Les mères, pour la plupart issues de milieux pauvres, étaient hébergées dans le manoir victorien vieux de 120 ans rendu célèbre par le hit My Girl de 1991.
Mais à peine 18 mois après son ouverture, la maison de sept chambres et 7 300 pieds carrés est vide et mise en vente pour 1,25 million de dollars.
Quelques semaines avant de le mettre sur le marché, Hope House a annoncé qu’elle s’éloignait de l’offre de foyer sûr pour les femmes enceintes et se tournait vers d’autres domaines.
Ce remaniement massif a eu lieu peu de temps après que la directrice exécutive de Hope House, Tara Johnson, 36 ans, a été arrêtée pour harcèlement sexuel en ligne le 27 octobre.
L’amie proche de Johnson, Christina Taylor, également âgée de 36 ans, a quitté son petit ami en septembre dernier, pour le retrouver vivant avec une autre femme quelques semaines plus tard.
La directrice générale de House of Hope, Tara Johnson, 36 ans, a été arrêtée le 27 octobre pour harcèlement sexuel en ligne, ce qui a incité l’association à revoir ses opérations.
Hope House Florida a ouvert ses portes en grande pompe à Bartow, à environ 40 miles à l’est de Tampa, en août 2024 (photo), mais seulement 18 mois après son ouverture, la maison de sept chambres et 7 300 pieds carrés est vacante et mise en vente pour 1,25 million de dollars.
Un ami intrusif a trouvé la nouvelle petite amie et lui a envoyé un historique des discussions entre Taylor et son ex de 45 ans.
Les conversations capturées à l’écran comprenaient des aperçus miniatures du pénis de l’ex-petit-ami et des vidéos graphiques d’eux en train de faire l’amour.

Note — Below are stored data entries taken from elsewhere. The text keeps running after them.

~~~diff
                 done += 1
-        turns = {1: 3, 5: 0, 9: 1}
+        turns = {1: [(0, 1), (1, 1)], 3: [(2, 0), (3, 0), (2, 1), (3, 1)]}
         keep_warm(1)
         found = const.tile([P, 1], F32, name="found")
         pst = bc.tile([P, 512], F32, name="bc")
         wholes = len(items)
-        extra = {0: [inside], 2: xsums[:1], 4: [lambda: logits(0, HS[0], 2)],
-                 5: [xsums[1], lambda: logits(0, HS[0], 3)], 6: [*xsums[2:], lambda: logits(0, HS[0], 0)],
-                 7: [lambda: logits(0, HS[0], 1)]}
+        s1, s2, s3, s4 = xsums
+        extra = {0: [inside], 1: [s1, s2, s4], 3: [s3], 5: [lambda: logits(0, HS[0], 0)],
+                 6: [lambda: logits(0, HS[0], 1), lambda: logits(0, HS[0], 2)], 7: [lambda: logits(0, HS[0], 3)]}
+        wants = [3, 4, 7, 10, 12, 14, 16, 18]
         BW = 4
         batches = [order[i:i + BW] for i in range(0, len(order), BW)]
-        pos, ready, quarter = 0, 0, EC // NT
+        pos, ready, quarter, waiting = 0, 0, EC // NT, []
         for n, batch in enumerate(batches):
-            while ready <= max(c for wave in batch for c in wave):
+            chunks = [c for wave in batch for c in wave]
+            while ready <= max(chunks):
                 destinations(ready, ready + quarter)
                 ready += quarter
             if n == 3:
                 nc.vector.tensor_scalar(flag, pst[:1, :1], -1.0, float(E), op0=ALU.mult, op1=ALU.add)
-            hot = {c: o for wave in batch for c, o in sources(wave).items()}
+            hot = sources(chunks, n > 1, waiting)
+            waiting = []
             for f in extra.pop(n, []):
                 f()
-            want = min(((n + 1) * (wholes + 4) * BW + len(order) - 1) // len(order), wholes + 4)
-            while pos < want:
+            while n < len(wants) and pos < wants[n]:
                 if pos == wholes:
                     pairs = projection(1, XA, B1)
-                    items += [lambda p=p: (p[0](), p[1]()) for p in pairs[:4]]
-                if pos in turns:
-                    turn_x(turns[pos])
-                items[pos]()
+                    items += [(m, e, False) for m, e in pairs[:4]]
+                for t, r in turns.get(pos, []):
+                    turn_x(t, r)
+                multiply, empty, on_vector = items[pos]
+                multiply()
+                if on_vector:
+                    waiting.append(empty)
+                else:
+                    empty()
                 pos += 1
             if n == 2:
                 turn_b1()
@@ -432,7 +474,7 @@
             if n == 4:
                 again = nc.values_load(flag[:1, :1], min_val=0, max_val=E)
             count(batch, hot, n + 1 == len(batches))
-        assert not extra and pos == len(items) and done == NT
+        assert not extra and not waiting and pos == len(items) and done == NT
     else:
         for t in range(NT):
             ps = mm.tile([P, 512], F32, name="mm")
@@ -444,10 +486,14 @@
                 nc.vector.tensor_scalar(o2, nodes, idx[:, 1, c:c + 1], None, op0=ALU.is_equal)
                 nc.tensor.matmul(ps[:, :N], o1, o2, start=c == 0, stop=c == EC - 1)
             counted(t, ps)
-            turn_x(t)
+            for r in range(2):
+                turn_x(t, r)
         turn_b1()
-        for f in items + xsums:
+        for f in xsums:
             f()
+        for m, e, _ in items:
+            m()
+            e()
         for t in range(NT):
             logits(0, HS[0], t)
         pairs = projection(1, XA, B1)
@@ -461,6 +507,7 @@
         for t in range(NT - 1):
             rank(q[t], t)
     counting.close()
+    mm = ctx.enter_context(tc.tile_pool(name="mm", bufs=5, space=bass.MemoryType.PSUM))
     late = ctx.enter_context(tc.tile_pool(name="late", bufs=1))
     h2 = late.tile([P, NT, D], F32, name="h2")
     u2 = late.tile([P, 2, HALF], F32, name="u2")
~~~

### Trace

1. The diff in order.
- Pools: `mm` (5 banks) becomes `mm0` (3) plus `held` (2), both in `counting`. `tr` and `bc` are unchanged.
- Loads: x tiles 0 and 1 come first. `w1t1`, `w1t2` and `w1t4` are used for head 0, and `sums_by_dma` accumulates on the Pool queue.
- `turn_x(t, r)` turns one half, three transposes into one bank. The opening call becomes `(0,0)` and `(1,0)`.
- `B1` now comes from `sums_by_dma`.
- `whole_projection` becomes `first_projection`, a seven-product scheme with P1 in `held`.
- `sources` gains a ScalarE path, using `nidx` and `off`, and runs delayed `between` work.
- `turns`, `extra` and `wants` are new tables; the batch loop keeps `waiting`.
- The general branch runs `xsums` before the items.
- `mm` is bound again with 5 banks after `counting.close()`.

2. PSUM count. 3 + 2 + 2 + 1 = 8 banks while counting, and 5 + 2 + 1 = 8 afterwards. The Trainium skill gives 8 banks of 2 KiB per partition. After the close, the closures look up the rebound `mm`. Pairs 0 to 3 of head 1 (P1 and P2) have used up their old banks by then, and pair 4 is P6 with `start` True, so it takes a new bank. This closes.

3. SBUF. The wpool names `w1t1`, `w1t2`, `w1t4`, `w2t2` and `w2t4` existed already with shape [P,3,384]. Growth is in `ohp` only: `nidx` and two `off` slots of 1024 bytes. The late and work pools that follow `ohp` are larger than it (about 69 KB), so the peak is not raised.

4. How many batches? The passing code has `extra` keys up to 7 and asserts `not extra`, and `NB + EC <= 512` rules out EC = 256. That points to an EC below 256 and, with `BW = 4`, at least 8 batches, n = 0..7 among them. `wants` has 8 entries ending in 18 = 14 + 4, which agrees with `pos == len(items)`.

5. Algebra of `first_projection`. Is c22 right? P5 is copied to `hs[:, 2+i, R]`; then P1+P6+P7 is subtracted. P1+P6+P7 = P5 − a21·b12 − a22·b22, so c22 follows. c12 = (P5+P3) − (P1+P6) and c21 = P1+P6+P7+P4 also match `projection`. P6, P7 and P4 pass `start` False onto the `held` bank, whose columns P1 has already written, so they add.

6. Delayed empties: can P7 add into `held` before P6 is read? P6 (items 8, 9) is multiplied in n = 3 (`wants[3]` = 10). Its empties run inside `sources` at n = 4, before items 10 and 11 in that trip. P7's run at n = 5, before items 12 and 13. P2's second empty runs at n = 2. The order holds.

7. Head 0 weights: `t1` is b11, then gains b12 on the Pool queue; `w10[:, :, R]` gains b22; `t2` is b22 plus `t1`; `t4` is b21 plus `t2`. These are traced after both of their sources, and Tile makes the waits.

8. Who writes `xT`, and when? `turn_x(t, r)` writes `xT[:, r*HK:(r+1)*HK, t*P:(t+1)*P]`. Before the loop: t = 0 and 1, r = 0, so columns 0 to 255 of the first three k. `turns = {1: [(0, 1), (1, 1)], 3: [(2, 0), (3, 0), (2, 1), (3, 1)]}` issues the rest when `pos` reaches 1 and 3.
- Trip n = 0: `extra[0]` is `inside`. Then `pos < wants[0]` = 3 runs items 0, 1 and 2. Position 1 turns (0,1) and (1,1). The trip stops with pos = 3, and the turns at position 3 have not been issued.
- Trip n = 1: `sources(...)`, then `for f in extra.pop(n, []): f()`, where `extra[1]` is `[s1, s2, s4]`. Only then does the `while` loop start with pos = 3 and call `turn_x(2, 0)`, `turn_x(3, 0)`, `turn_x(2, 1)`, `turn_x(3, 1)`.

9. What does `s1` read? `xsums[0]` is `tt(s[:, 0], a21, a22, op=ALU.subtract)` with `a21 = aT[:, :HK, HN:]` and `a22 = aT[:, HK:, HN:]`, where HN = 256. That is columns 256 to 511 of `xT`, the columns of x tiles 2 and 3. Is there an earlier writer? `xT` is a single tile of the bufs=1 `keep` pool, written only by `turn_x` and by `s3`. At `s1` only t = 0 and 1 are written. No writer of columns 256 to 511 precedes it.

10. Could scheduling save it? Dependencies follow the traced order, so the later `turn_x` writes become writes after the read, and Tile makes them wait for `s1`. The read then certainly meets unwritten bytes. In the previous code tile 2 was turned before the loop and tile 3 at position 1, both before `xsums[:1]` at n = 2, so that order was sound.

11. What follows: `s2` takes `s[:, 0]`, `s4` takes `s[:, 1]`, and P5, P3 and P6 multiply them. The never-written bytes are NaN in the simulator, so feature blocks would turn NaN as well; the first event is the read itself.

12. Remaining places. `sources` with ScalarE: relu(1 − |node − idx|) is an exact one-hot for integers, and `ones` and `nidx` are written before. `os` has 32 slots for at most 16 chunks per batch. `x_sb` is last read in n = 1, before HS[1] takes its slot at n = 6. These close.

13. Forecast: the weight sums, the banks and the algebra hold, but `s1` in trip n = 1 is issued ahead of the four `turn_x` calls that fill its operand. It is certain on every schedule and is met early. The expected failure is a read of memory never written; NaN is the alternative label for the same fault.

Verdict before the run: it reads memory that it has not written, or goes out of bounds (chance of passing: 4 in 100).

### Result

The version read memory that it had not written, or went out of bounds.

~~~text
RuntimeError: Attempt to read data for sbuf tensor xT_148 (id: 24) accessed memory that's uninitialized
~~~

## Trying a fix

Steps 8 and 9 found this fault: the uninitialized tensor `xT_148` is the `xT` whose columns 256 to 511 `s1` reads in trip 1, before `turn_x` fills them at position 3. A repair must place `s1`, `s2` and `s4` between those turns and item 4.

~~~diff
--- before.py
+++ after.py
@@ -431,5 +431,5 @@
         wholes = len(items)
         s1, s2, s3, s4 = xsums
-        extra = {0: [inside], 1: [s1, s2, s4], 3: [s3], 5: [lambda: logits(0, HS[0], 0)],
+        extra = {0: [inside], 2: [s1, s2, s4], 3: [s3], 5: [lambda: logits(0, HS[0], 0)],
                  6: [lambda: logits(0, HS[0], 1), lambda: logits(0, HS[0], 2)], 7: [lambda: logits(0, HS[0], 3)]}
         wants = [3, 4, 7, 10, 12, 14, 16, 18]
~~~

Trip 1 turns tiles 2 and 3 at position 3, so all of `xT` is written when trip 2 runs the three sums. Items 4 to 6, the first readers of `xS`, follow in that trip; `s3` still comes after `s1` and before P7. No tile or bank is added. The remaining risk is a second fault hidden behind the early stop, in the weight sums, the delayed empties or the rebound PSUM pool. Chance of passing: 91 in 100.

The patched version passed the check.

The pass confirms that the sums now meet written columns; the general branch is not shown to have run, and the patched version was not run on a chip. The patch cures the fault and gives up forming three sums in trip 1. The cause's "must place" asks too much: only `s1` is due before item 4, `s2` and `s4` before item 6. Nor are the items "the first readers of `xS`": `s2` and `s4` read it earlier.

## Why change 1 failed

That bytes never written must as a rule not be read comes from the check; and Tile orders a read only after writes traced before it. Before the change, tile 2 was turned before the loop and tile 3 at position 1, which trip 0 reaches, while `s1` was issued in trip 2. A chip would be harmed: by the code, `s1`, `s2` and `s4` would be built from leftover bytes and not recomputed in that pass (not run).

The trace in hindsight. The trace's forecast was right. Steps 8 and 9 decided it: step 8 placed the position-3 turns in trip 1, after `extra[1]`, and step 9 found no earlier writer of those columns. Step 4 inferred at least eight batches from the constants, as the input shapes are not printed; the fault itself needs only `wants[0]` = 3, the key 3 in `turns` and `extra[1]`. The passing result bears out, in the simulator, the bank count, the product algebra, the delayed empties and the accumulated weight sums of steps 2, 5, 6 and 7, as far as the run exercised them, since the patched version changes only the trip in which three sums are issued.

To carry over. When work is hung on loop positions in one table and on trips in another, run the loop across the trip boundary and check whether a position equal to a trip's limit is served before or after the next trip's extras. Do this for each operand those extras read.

La victime a déclaré au Daily Mail que Johnson et Taylor risquaient deux mois de prison jusqu’à ce qu’il convainque les procureurs de faire preuve de pitié, et qu’à la place, on leur a proposé un programme de déjudiciarisation.
Le mandat de Johnson en tant que directeur général était déjà controversé, l’association caritative étant en proie à des troubles avant même l’ouverture de la maison.

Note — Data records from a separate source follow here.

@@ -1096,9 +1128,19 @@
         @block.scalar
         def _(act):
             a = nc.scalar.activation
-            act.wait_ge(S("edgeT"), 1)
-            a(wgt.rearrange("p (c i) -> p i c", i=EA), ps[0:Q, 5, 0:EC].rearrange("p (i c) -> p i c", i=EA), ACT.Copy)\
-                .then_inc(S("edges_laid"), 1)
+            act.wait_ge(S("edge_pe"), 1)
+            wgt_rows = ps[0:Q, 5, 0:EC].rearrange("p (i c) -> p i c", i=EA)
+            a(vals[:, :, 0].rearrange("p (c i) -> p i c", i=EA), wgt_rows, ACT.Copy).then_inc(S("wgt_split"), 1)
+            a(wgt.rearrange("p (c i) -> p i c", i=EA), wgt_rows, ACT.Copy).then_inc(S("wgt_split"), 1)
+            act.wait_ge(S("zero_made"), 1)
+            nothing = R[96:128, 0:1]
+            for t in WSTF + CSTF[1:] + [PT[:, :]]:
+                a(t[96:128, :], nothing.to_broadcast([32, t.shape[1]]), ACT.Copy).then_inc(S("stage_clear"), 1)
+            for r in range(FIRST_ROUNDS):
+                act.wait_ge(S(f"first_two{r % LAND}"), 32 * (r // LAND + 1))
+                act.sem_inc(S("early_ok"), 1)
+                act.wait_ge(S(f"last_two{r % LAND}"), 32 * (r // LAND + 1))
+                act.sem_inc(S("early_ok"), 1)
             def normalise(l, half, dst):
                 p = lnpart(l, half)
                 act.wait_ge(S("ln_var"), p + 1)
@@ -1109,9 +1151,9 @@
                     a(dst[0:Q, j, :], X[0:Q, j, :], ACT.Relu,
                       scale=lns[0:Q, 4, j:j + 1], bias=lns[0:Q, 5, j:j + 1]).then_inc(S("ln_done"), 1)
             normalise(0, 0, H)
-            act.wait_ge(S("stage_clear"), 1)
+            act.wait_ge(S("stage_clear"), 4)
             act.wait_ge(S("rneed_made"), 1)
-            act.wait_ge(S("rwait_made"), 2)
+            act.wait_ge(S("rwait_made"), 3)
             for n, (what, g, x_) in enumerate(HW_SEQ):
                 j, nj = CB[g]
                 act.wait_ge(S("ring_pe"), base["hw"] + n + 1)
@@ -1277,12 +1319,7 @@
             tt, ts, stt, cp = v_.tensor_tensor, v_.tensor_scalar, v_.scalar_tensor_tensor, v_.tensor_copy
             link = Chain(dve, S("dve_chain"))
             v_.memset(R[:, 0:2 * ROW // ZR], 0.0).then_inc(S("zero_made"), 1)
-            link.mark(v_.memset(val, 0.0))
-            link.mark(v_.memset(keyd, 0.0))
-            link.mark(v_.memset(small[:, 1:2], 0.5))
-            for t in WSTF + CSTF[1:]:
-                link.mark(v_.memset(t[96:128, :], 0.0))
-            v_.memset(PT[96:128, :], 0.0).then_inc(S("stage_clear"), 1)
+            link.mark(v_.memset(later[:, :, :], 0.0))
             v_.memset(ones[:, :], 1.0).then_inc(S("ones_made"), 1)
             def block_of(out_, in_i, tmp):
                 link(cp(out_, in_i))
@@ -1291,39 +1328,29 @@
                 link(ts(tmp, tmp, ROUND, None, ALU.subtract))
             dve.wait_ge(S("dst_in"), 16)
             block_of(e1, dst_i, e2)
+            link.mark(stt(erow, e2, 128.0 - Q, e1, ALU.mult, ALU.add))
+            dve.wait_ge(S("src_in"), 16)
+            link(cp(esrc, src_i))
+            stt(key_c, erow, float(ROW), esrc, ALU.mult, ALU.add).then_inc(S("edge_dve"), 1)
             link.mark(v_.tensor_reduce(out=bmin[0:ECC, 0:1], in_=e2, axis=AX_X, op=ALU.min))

La fondatrice de Hope House Florida, Jill Green, a été « évincée » en juin 2023, et Johnson a ensuite pris la direction de l’association caritative, avait alors affirmé le personnel aux médias locaux.
Et cela malgré le fait que Green ait travaillé pendant des années pour faire de son rêve une réalité, notamment en collectant suffisamment de fonds en seulement 30 jours en 2022 pour faire une offre de 551 000 $ sur la maison et convaincre l’ancien propriétaire de l’accepter plutôt que de meilleures offres.
D’anciens membres du personnel, des bénévoles et des résidents auraient affirmé que le tempérament de Johnson et son manque d’expérience clinique rendaient l’environnement toxique.
Des habitants ont déclaré au journal local Lakeland Gazette en avril dernier que Johnson “les avait insultés pour avoir fait une mauvaise chose, leur avait crié dessus, les avait humiliés et leur avait dit qu’ils ne valaient rien”.
Johnson risquait deux mois de prison jusqu’à ce que la victime convainque les procureurs de faire preuve de clémence et se voit proposer à la place un programme de déjudiciarisation.
Johnson a célébré son évasion de prison avec une longue publication sur Instagram à côté de cette photo de sa famille, qui faisait allusion à ses problèmes juridiques sans les mentionner directement – et s’est présentée comme la véritable victime.
Une conversation enregistrée au début de l’année dernière entre Johnson et une résidente enceinte qui a été divulguée à la Gazette comprenait une vive dispute entre les deux.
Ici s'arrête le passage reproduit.